И во всем этом была допущена ошибка. Непоправимый просчет. Это была аберрация, в силу которой мы не хотим замечать и не замечаем в наших близких роковых предсмертных изменений. Оттер по инерции, по старой памяти считал, что имеет дело все с той же несокрушимой реализацией, которую не надо щадить. Тогда как на самом деле она была уже подорвана своей деградацией, своими ушами, прозрачными, как у собаки. Она уже была близка к тому, чтобы признать себя старухой, чтобы усумниться. Упрямство, противодействие, утверждение своей правоты – все это оставалось еще. Но все это, быть может, была уже только поверхность; может быть, уже самоуговаривание. А под этой поверхностью уже совершались иные трагические процессы и кое-что уже мелькало и пробивалось наружу. А он топтал построения, уже хрупкие и которые она поддерживала, быть может, уже из последних сил, отчаянно оттягивая момент, когда все должно было рухнуть в деградацию, в последнюю потерю самоценности.

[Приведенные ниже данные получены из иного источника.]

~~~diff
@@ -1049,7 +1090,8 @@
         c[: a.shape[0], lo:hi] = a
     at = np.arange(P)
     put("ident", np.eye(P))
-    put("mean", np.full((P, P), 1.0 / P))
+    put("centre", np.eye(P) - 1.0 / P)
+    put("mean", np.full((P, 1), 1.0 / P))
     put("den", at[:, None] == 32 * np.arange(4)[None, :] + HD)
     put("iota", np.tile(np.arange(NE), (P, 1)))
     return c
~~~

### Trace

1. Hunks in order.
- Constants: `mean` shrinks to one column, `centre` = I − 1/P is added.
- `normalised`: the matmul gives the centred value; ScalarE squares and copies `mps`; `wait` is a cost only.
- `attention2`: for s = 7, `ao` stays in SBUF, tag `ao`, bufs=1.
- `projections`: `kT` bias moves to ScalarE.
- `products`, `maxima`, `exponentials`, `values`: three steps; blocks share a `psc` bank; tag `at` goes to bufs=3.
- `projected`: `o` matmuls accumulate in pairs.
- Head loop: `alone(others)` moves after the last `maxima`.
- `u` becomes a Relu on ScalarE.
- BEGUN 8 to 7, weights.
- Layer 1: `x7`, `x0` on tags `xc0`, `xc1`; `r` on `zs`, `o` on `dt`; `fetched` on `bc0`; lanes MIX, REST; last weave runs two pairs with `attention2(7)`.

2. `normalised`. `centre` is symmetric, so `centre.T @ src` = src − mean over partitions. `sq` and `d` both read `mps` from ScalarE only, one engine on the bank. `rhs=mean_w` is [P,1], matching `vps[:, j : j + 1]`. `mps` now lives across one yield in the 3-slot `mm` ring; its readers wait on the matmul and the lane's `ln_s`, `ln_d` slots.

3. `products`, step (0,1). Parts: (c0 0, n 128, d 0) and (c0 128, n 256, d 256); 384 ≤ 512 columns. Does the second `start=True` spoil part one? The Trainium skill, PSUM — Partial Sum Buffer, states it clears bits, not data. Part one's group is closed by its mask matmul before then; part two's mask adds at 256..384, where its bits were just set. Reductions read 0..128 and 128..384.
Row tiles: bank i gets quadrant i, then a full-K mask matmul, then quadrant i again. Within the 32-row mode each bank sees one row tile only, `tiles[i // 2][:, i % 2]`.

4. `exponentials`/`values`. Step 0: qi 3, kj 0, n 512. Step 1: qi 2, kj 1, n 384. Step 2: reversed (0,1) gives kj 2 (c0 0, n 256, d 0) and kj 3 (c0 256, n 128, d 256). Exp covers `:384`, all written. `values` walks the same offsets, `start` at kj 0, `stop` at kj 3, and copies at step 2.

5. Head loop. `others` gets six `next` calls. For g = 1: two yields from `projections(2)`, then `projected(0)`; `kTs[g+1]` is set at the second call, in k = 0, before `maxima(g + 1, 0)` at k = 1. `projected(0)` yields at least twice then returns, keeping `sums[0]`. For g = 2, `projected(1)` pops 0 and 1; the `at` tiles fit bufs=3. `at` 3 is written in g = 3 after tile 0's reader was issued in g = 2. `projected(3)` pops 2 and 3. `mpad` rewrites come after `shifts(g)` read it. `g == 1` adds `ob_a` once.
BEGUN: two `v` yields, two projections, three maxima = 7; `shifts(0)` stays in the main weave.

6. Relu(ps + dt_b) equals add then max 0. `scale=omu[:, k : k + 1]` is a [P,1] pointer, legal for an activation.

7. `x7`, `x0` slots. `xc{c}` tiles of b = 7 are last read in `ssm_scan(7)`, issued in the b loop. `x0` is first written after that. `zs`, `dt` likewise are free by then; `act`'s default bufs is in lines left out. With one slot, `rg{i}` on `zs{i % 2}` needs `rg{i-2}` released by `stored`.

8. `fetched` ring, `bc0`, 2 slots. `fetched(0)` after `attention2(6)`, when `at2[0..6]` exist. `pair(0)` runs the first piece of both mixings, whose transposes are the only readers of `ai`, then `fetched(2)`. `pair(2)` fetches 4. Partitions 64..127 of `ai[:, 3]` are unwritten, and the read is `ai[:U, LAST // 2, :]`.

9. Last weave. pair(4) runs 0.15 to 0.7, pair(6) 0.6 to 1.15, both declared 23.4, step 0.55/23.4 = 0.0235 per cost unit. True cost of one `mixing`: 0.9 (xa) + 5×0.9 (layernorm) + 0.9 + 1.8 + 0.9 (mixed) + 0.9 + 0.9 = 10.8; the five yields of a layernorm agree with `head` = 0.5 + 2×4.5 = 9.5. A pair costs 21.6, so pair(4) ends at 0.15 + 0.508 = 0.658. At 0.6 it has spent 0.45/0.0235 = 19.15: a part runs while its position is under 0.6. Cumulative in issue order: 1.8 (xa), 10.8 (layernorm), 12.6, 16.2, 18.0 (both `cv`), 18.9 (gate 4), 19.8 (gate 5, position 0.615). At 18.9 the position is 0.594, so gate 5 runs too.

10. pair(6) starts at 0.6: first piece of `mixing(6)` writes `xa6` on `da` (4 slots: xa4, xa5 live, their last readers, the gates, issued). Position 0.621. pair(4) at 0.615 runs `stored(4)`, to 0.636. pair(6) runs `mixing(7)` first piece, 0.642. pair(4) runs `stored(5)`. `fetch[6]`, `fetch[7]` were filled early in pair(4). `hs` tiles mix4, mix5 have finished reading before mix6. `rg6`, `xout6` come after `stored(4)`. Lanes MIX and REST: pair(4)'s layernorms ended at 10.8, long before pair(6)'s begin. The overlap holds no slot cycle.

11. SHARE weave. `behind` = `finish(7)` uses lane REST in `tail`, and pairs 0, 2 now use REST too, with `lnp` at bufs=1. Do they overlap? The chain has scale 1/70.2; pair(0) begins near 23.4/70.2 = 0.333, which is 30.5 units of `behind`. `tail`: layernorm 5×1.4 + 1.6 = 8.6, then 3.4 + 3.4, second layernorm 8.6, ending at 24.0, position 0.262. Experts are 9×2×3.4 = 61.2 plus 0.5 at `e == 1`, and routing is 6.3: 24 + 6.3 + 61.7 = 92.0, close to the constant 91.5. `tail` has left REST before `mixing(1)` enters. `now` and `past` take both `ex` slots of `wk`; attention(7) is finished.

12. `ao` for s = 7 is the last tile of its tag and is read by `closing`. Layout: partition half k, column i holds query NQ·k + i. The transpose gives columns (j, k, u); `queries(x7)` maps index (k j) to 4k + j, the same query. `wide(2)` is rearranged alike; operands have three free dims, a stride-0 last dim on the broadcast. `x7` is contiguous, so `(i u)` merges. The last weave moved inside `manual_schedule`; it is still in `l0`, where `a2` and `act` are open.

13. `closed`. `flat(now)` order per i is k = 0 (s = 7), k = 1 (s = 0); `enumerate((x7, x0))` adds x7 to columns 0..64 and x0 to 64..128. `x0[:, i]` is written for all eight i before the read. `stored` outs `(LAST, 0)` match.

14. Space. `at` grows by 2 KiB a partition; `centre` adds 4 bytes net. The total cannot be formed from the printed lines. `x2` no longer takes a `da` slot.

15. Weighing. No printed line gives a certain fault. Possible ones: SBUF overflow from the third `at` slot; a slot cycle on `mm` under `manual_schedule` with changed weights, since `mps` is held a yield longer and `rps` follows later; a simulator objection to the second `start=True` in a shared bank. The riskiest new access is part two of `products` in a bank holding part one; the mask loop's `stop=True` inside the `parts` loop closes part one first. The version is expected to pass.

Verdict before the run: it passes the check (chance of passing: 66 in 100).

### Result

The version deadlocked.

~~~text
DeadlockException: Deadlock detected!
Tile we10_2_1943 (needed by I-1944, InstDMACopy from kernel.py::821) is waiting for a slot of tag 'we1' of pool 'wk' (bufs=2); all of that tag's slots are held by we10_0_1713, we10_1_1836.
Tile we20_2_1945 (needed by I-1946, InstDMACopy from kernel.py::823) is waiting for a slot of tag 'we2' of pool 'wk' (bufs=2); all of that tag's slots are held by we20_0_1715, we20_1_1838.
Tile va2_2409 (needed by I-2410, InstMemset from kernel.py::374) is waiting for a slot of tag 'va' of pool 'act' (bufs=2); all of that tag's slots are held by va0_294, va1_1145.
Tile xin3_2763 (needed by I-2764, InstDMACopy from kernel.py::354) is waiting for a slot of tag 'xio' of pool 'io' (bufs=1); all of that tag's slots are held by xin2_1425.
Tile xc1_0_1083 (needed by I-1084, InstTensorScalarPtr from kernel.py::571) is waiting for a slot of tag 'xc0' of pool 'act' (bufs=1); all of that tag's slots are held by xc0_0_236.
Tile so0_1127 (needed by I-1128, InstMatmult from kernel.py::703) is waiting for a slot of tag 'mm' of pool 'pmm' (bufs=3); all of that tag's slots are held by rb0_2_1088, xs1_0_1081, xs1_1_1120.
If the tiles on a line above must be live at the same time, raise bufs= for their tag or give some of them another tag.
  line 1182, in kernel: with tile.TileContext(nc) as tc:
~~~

Такова была одна из аберраций (несокрушимость ее реализации), которая успокаивала его совесть и позволяла ему снятие запретов.

Другая аберрация была смежной. Она состояла в уверенности, что тетка – ненастоящий человек и все ее жизненные реакции – только игровые фикции. Исключения составляли лишь простейшие физические реакции, которые Оттер и считал своей обязанностью удовлетворять. В остальном, что касалось слов, можно было позволить себе распущенность, потому что слова и представления не вызывали настоящих человеческих реакций. Следовательно, можно было позволить себе наслаждение от снятия запретов, вместе с тем не опасаясь всерьез повредить человеку. Подобное отношение у Оттера было и к Ляле. Он раз навсегда уверил себя в том, что она реагирует игровыми фикциями, и потому был с ней до странного жесток.